Love of the Land from Mentors to Youth
Valarie Morris
for New Mexico Free Press
April 29, 2009
Pilar Trujillo, Youth Coordinator for the New Mexico Acequia Association (NMAA), is always on the go in her work to help protect the communal irrigation systems.
She travels to the Seed Exchange event in Española, which NMAA helped organize, provides logistical support for youth so they can participate in the many activities offered by the Sembrando Semillas [Planting Seeds] Program, and attends Food Justice conferences as far away as Puerto Rico. Trujillo emphasizes that it is the support of her community that allows her to do this important work.
Maintaining the integrity of the acequia indo-hispano culture and growing food are the cornerstones of the NMAA. From the pre-Spanish colonial days 400 years ago across the generations, the intermingled acequia communities have developed a unique water management style designed for the local environment to optimize food production.
This is the legacy that Trujillo and the NMAA perpetuate in their efforts to increase the number of acequia parciantes, the people who share the irrigation water supply. Committed to giving youth hands-on experience to learn about and return to the farming and ranching traditions of their ancestors, Trujillo especially wants the youth to "develop a sense of querencia — love of the land."
Current Sembrando Semillas agricultural projects are located in Pecos, Chamisal, North of Questa, and Mora in New Mexico. The San Luis site is located at the southern part of Colorado. Trujillo, who has a degree in Environmental Studies, also works on her family's farm in Chimayo.

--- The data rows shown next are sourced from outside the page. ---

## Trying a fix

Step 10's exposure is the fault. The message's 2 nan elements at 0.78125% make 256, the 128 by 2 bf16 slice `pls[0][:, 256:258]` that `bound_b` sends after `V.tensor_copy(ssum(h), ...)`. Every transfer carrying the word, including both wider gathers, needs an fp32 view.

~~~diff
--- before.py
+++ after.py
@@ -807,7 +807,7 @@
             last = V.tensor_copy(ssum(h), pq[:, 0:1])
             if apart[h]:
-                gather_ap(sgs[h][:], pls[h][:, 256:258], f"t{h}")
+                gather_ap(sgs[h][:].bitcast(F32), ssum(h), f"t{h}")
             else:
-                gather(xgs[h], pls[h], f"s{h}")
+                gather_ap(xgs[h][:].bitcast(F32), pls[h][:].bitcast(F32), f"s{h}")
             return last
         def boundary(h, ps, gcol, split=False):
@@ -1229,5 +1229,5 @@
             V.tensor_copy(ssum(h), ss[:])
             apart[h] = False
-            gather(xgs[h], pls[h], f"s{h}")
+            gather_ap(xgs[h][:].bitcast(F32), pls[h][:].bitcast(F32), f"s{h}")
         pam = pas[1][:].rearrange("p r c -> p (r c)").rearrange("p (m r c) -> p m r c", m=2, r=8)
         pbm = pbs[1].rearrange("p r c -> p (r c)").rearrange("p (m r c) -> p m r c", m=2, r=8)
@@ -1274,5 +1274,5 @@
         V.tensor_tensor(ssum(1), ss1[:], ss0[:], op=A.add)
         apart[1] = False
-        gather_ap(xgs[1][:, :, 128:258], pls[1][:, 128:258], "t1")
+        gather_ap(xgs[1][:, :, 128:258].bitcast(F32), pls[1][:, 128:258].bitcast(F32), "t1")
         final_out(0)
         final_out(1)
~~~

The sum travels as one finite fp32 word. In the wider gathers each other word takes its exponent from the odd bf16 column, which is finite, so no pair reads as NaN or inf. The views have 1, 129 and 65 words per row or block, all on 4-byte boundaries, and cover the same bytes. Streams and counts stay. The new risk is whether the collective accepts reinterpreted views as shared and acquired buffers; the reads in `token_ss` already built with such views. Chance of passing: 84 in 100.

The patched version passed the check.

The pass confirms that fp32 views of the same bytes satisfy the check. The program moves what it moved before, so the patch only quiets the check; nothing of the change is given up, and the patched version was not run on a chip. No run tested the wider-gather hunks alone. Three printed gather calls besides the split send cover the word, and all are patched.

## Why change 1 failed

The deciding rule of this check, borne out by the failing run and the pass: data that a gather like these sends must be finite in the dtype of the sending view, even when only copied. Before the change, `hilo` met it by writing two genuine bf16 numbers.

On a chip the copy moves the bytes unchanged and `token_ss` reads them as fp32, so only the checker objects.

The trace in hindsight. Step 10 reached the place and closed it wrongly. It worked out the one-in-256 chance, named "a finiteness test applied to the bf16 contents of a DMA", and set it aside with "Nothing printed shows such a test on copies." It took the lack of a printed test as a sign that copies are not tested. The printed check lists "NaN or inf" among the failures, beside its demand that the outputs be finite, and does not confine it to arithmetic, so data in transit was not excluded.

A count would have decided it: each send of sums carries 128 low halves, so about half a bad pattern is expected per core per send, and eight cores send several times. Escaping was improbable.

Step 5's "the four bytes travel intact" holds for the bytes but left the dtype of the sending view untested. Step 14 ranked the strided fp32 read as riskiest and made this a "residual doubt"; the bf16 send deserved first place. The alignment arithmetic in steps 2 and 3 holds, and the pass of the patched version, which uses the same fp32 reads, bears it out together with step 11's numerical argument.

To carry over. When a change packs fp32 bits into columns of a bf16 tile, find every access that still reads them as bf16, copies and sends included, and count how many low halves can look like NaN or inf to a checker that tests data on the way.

Youth participants range in age from 12 to 20 with usually an equal number of girls and boys. All receive a small stipend. Although most interns attend middle or high school, youth of all ages are invited to participate. Nearly 20 interns are now active in the program under the guidance of six maestros, the mentors who sometimes are husband and wife teams.
In the Sembrando Semillas Program, the maestros walk the interns through the agricultural season. It begins with clearing the fields, cleaning the irrigation ditches (acequias), and then plowing, discing, and tilling the soil.
Seed cleaning comes next, followed by planting, irrigating, weeding, harvesting, food processing, and finally storing the food. Trujillo points out that saving seeds from year to year and sharing them with others in the community for plentiful new harvests is key to the tradition.
Cattle ranching, integral to the youth program, has a year-round focus. Activities include calving, planting alfalfa, taking the cattle to the sierras to graze in the summer, bringing them back down to the ranch, feeding them, and applying established cattle husbandry practices.
Trujillo enthusiastically describes the other projects she plans for the youth, like the cambalache where groups bring food to share for a meal. Later this year in Chamisal, interns will make a horno, an outdoor oven. Backpacking events are frequently on the agenda. "I also encourage the interns to attend youth leadership and youth agricultural conferences," which are sometimes out of state, Trujillo said.
Trujillo helps the interns document their experiences through digital storytelling videos. "In the past," she said, "interns have won 2nd and 3rd place in the ESE! [Española Showing Excellence] Video Festival." This year a youth from Sembrando Semillas will be showing his video about flood irrigation in the festival.
The public is invited to watch a free showing of the 31 short videos submitted for the festival on May 1 in Española at Northern New Mexico College, Center for the Arts Auditorium from 7 to 9 p.m.